College sports association bans biological men from women’s sports

Lia Thomas Penn University transgender swimmer Lia Thomas celebrates taking first place in the 500-yard freestyle race with a time of 4.37.32 during the championship final race in heat three during the Women's Ivy League Swimming & Diving Championships at Harvard University in Cambridge, Massachusetts, on Feb. 17, 2022. | Credit: JOSEPH PREZIOSO/AFP via Getty Images

The National Association of Intercollegiate Athletics (NAIA) approved a policy on Monday that stated that biological men cannot compete in women’s sports in NAIA-sponsored college sports. 

The NAIA includes 249 schools across the U.S. and Canada, most of which are small, private colleges. 

Catholic colleges such as Benedictine College in Kansas, Ave Maria University in Florida, Loyola University in New Orleans, and Saint Mary-of-the-Woods College in Indiana are members of the league. Texas A&M University-San Antonio is also a member. 

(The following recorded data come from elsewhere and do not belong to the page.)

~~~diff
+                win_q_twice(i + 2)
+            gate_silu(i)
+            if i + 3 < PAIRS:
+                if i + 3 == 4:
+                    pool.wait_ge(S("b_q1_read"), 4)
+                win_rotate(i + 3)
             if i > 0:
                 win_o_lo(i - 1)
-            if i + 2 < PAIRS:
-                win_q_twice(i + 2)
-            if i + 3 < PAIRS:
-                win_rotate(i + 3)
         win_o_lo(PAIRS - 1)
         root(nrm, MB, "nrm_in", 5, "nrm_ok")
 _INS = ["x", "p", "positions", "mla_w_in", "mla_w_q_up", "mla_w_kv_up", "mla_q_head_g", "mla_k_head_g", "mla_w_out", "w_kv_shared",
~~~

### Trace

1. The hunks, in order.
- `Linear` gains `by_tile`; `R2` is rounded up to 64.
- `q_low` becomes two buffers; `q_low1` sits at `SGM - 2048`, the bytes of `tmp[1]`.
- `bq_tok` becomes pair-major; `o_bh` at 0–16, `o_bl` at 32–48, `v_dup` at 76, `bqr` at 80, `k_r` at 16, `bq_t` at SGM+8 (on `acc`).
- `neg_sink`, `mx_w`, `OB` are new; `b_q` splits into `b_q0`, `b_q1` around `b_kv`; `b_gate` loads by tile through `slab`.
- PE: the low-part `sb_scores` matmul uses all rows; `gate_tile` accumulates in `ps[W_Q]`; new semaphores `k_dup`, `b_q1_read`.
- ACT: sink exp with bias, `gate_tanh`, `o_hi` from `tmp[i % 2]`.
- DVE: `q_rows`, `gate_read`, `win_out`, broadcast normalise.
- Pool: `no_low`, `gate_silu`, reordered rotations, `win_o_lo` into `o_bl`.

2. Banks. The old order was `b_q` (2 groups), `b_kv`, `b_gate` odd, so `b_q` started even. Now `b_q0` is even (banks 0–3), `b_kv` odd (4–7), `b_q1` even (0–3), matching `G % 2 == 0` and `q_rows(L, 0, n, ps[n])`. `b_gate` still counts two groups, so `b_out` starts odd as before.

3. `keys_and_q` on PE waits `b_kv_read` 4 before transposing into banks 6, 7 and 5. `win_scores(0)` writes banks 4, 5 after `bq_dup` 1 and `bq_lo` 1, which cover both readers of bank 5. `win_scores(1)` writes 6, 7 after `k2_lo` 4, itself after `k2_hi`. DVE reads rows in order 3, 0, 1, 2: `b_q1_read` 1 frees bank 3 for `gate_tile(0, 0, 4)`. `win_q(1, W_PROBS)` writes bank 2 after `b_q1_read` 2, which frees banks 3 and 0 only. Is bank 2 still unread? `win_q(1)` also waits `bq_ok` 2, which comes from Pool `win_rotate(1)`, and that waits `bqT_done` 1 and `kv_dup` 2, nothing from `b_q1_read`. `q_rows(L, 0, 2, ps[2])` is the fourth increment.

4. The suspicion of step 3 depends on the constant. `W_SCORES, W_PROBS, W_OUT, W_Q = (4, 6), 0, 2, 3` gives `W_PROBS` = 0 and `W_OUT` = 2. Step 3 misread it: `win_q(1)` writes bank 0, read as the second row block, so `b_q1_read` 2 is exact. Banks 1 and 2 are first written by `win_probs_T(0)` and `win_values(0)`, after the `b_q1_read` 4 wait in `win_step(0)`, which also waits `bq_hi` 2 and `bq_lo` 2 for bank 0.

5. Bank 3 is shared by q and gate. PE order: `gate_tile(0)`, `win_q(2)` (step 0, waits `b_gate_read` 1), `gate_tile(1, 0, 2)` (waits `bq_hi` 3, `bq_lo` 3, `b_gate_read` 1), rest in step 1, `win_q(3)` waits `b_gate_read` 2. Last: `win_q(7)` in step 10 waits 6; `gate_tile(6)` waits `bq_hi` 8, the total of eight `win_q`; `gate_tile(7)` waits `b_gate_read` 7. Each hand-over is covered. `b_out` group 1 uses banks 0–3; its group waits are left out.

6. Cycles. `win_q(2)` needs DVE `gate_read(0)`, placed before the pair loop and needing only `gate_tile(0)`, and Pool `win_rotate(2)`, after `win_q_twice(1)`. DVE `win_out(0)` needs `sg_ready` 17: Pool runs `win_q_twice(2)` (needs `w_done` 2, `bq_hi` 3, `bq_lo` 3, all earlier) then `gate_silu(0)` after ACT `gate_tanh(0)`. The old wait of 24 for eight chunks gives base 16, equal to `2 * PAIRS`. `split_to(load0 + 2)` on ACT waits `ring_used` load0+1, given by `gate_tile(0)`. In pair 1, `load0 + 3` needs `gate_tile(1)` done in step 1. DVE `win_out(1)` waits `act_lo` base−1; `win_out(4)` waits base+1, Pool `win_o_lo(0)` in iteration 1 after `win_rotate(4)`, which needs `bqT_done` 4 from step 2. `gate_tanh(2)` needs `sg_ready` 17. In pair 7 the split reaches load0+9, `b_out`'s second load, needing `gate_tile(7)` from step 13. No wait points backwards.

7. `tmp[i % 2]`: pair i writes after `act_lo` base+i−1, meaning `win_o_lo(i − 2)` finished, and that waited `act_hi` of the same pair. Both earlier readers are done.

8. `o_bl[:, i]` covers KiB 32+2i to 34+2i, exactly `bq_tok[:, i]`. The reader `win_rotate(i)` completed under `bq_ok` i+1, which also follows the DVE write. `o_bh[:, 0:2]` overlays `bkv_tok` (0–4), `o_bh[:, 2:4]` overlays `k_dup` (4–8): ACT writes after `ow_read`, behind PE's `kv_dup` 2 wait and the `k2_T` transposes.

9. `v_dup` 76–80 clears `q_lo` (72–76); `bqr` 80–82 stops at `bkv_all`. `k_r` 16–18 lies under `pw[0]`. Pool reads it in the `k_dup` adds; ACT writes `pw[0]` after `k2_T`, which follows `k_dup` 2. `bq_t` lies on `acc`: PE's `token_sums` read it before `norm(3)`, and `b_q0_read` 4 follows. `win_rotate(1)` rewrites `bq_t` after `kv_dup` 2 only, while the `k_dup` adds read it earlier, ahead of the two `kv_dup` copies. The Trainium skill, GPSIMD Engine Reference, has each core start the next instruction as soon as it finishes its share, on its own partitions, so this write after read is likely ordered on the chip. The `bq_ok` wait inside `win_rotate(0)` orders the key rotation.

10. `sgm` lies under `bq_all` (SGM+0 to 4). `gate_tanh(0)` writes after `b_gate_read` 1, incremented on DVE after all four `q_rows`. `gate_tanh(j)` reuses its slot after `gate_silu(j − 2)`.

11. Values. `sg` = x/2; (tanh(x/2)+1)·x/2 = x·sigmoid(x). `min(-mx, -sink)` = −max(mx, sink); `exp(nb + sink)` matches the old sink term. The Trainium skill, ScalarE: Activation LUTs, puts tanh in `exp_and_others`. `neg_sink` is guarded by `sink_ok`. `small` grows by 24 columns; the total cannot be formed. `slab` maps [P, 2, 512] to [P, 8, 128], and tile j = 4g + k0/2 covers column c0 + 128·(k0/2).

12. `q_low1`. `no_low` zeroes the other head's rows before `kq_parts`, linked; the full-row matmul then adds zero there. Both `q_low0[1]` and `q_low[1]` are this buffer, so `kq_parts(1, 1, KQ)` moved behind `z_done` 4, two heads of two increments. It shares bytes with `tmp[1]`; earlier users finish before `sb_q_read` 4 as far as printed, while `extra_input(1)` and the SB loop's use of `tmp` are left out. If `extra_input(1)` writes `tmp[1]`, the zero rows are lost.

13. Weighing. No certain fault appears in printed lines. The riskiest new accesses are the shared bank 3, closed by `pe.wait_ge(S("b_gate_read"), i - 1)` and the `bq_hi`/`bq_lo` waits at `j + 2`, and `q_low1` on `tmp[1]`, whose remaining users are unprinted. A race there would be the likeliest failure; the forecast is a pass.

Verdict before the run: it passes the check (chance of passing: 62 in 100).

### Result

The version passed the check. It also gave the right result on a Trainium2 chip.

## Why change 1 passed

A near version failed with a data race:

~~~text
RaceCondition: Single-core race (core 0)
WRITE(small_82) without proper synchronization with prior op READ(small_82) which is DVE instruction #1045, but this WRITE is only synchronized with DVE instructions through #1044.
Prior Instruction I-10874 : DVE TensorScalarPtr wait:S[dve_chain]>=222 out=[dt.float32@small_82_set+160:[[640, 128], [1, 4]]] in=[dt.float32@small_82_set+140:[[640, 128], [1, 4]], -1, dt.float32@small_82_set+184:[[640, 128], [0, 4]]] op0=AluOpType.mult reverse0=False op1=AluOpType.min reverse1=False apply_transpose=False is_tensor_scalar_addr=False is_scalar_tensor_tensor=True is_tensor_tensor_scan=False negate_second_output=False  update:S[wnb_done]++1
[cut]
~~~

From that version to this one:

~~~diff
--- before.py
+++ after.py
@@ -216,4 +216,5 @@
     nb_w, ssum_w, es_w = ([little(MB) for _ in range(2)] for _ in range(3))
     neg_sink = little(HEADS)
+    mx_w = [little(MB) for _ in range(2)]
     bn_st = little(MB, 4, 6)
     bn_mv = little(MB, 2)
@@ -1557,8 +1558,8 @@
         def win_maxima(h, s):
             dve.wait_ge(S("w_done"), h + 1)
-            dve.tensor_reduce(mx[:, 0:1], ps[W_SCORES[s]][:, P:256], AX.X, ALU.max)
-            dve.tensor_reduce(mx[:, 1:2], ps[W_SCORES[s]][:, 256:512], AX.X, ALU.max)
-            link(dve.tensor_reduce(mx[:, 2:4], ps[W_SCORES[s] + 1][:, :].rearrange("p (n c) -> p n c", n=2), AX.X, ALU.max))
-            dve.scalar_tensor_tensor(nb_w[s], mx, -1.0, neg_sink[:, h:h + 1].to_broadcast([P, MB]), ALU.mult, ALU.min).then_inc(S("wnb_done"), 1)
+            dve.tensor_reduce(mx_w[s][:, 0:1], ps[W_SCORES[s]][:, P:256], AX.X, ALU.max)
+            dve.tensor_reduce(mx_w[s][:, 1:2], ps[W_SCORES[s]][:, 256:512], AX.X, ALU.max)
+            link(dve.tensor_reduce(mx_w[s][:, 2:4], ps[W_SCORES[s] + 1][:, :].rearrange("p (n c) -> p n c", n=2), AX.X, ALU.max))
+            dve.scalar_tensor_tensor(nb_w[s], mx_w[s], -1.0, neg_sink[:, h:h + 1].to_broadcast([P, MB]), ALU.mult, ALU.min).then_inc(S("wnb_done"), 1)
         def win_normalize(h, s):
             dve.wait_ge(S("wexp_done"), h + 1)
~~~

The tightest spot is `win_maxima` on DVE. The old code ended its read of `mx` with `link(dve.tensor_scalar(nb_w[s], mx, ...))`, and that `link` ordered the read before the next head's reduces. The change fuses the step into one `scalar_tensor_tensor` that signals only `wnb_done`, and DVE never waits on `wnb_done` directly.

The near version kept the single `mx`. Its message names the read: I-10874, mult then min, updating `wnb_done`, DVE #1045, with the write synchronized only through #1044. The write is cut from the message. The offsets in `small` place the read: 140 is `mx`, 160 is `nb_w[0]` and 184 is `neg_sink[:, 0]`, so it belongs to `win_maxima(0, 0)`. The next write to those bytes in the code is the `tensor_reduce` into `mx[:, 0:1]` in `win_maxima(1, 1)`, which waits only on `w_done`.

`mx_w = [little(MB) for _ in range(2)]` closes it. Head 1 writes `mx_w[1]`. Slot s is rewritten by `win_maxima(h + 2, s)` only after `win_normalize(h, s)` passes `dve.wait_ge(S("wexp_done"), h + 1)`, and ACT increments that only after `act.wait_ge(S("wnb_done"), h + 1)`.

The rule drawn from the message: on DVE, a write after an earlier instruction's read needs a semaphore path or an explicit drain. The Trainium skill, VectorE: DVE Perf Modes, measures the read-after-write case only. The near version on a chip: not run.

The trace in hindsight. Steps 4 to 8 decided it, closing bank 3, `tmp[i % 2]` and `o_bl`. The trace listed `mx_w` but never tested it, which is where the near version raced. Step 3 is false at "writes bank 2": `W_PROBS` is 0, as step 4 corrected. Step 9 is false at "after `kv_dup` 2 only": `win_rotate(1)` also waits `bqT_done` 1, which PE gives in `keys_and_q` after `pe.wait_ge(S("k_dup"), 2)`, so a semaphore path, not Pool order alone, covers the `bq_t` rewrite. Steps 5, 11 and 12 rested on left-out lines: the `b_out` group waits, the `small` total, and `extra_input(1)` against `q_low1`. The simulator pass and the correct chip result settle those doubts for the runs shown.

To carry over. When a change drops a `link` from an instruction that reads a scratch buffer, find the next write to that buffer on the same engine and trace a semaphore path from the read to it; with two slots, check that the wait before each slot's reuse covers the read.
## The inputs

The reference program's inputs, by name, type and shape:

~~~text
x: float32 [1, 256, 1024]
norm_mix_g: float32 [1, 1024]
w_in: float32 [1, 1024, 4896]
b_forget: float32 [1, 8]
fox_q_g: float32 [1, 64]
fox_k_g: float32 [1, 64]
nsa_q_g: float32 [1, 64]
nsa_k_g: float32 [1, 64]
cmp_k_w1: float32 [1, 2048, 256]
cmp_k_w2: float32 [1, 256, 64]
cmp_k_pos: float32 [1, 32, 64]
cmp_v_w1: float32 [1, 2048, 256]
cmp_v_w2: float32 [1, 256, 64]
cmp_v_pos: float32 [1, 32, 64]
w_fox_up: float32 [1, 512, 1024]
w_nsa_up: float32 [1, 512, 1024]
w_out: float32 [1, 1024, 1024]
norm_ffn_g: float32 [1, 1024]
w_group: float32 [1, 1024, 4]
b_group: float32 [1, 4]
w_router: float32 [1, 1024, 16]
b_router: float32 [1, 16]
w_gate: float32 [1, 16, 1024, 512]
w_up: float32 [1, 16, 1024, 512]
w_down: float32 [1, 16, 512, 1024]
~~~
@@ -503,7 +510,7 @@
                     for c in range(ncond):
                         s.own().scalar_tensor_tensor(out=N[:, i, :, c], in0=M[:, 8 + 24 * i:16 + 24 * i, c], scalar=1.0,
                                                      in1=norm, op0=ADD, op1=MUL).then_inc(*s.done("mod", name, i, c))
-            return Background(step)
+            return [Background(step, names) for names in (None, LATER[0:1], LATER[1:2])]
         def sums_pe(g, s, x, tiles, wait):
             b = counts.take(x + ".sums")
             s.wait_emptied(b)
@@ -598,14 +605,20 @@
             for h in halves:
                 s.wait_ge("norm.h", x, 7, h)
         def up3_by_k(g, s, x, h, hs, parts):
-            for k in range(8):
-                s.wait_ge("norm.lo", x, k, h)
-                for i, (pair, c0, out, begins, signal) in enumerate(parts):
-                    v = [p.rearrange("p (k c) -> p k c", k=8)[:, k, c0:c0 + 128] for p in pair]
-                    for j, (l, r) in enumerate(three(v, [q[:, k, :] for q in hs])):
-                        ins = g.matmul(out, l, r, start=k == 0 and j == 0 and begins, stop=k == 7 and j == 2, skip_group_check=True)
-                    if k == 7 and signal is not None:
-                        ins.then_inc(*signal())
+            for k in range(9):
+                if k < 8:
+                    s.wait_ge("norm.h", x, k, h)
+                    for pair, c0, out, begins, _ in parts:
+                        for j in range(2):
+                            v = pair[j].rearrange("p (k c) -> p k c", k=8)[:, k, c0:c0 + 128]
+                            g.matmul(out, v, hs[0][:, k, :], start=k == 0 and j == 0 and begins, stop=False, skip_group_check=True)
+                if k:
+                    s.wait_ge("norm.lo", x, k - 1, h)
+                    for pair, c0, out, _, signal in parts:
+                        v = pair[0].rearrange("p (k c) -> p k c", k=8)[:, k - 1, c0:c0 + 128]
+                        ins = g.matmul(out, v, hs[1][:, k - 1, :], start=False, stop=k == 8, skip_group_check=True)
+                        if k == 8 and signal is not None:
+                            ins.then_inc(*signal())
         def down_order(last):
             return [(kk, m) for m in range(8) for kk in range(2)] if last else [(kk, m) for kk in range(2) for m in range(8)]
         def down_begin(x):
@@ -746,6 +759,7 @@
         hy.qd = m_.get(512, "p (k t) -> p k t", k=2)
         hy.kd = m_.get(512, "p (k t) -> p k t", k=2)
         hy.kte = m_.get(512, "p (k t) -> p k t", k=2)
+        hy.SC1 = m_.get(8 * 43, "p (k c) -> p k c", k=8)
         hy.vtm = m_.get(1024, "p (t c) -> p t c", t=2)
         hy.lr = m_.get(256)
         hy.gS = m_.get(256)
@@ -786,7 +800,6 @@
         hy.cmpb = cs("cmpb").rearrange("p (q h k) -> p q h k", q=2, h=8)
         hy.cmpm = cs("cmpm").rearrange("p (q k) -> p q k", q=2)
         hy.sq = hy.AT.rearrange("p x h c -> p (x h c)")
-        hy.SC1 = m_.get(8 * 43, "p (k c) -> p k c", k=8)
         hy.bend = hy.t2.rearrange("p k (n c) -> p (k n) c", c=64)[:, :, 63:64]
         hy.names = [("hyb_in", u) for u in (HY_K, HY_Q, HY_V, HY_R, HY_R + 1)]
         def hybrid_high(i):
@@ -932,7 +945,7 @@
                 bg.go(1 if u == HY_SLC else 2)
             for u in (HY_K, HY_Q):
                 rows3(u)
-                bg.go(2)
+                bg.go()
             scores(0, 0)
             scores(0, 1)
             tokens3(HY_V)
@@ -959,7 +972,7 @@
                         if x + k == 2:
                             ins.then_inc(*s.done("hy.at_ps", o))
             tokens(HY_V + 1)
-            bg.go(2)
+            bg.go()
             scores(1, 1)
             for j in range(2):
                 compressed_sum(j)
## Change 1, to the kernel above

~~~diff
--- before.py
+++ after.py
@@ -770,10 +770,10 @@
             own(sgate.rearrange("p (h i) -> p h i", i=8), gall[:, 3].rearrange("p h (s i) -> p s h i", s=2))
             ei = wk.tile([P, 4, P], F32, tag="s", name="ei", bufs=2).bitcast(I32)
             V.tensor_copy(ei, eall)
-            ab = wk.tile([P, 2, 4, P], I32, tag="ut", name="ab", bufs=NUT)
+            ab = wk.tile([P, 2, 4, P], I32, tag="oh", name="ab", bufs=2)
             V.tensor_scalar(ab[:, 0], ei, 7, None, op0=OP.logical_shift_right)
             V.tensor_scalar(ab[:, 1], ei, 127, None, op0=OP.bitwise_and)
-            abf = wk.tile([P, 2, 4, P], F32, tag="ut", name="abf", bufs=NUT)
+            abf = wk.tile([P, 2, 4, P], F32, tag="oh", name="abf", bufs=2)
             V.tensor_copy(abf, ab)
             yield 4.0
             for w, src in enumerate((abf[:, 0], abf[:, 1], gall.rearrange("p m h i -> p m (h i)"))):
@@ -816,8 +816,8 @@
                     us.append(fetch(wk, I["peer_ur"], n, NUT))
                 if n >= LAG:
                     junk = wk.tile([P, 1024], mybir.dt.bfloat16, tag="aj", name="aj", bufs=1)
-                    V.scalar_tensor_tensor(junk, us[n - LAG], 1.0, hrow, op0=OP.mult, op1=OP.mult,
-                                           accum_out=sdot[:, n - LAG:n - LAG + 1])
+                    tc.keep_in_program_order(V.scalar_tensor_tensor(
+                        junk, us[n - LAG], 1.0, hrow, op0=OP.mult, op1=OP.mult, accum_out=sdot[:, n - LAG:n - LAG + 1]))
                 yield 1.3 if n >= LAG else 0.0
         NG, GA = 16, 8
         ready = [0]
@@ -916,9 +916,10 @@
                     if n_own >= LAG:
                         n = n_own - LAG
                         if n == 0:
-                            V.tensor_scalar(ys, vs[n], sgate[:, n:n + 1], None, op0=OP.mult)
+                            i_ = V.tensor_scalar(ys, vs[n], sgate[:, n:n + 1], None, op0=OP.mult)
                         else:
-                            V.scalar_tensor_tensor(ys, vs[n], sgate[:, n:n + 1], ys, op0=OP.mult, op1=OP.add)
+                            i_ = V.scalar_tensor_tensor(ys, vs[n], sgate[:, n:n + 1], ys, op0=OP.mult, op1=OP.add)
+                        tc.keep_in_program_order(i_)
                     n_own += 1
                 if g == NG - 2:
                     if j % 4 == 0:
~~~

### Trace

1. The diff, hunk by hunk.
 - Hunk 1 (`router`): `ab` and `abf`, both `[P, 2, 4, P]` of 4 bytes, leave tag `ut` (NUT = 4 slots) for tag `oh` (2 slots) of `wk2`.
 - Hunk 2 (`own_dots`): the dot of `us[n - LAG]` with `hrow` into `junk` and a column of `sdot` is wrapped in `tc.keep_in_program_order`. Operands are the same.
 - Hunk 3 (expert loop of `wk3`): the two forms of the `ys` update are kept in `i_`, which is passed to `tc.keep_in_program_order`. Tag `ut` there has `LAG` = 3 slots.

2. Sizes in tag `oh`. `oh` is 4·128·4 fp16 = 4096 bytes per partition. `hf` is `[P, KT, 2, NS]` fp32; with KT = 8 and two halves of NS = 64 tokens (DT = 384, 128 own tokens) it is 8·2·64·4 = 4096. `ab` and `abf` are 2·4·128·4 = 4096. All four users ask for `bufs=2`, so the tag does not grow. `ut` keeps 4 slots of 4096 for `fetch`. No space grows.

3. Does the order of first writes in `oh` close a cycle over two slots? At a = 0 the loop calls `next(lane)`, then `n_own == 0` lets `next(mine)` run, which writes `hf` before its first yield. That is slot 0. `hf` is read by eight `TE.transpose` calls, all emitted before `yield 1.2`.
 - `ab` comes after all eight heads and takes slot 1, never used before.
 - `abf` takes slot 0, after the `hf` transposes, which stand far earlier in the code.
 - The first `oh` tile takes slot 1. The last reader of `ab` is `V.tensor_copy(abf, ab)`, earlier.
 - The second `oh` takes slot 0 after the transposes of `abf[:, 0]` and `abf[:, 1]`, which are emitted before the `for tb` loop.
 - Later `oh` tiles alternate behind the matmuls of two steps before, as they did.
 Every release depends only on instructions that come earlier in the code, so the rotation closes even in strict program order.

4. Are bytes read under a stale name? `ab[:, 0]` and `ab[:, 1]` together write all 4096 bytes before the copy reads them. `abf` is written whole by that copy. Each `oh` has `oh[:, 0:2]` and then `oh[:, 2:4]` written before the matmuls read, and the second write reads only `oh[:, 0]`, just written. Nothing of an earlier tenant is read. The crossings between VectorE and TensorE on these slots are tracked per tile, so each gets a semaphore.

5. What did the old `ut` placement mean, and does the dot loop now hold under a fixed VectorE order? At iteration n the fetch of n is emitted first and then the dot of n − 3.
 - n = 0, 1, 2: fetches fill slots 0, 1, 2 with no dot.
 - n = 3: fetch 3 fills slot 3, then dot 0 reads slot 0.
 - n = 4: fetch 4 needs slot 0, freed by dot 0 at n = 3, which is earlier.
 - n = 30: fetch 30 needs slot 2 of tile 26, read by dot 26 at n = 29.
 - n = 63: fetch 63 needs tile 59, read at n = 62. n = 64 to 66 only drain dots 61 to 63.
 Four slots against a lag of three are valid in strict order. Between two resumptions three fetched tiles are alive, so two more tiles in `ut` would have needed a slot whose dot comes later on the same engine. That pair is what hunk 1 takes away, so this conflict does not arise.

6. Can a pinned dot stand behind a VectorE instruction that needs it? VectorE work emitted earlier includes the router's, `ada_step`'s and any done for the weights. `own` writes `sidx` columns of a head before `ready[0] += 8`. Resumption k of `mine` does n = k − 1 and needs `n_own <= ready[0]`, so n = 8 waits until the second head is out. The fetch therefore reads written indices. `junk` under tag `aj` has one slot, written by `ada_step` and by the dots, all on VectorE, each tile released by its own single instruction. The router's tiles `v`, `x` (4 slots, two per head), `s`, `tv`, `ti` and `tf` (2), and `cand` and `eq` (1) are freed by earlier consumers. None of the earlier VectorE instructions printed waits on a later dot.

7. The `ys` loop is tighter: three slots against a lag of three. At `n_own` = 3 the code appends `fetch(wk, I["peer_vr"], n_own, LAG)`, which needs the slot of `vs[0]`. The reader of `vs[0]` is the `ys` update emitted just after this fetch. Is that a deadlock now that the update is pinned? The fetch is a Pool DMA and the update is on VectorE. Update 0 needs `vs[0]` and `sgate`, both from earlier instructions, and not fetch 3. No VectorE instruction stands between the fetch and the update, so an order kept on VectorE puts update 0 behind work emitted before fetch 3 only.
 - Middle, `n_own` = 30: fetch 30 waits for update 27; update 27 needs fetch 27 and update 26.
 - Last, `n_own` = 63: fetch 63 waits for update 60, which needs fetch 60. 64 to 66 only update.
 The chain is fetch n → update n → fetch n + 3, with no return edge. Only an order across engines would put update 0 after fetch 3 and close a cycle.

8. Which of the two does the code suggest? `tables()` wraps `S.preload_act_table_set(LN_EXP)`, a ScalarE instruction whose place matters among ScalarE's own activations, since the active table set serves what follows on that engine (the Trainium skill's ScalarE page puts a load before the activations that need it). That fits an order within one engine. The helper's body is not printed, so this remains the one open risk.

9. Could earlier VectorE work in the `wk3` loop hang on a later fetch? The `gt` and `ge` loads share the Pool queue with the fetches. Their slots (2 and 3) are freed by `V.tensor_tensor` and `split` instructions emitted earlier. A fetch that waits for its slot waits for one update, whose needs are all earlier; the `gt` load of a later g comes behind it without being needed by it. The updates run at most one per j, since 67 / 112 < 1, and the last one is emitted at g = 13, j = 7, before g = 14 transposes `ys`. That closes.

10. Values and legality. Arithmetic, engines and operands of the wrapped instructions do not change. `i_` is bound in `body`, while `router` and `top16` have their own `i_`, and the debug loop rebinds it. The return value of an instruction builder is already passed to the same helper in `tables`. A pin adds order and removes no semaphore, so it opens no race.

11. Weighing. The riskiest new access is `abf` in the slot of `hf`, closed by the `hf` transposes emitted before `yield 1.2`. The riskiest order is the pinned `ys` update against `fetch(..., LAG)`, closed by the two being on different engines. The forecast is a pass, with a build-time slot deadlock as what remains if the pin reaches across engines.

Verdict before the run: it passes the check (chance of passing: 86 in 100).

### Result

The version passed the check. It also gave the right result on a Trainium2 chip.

The decision, in a 20-0 vote, followed a December survey that found widespread support for the proposed rule among the association’s members. Of the 68 schools that responded to the survey, 58 were in favor of the policy change, according to a CBS report.

“We believed our first responsibility was to create fairness and competition in the NAIA,” NAIA president Jim Carr told CBS Sports. “We also think it aligns with the reasons Title IX was created.” 

The new policy requires that students who participate in NAIA-sponsored women’s sports must be biologically female and not under the influence of any masculinizing hormone therapy. 

Female athletes who take masculinizing hormones cannot compete in NAIA-sponsored women’s sports but may participate in internal activities such as workouts, practices, and teams, according to the individual college’s discretion, the policy stated.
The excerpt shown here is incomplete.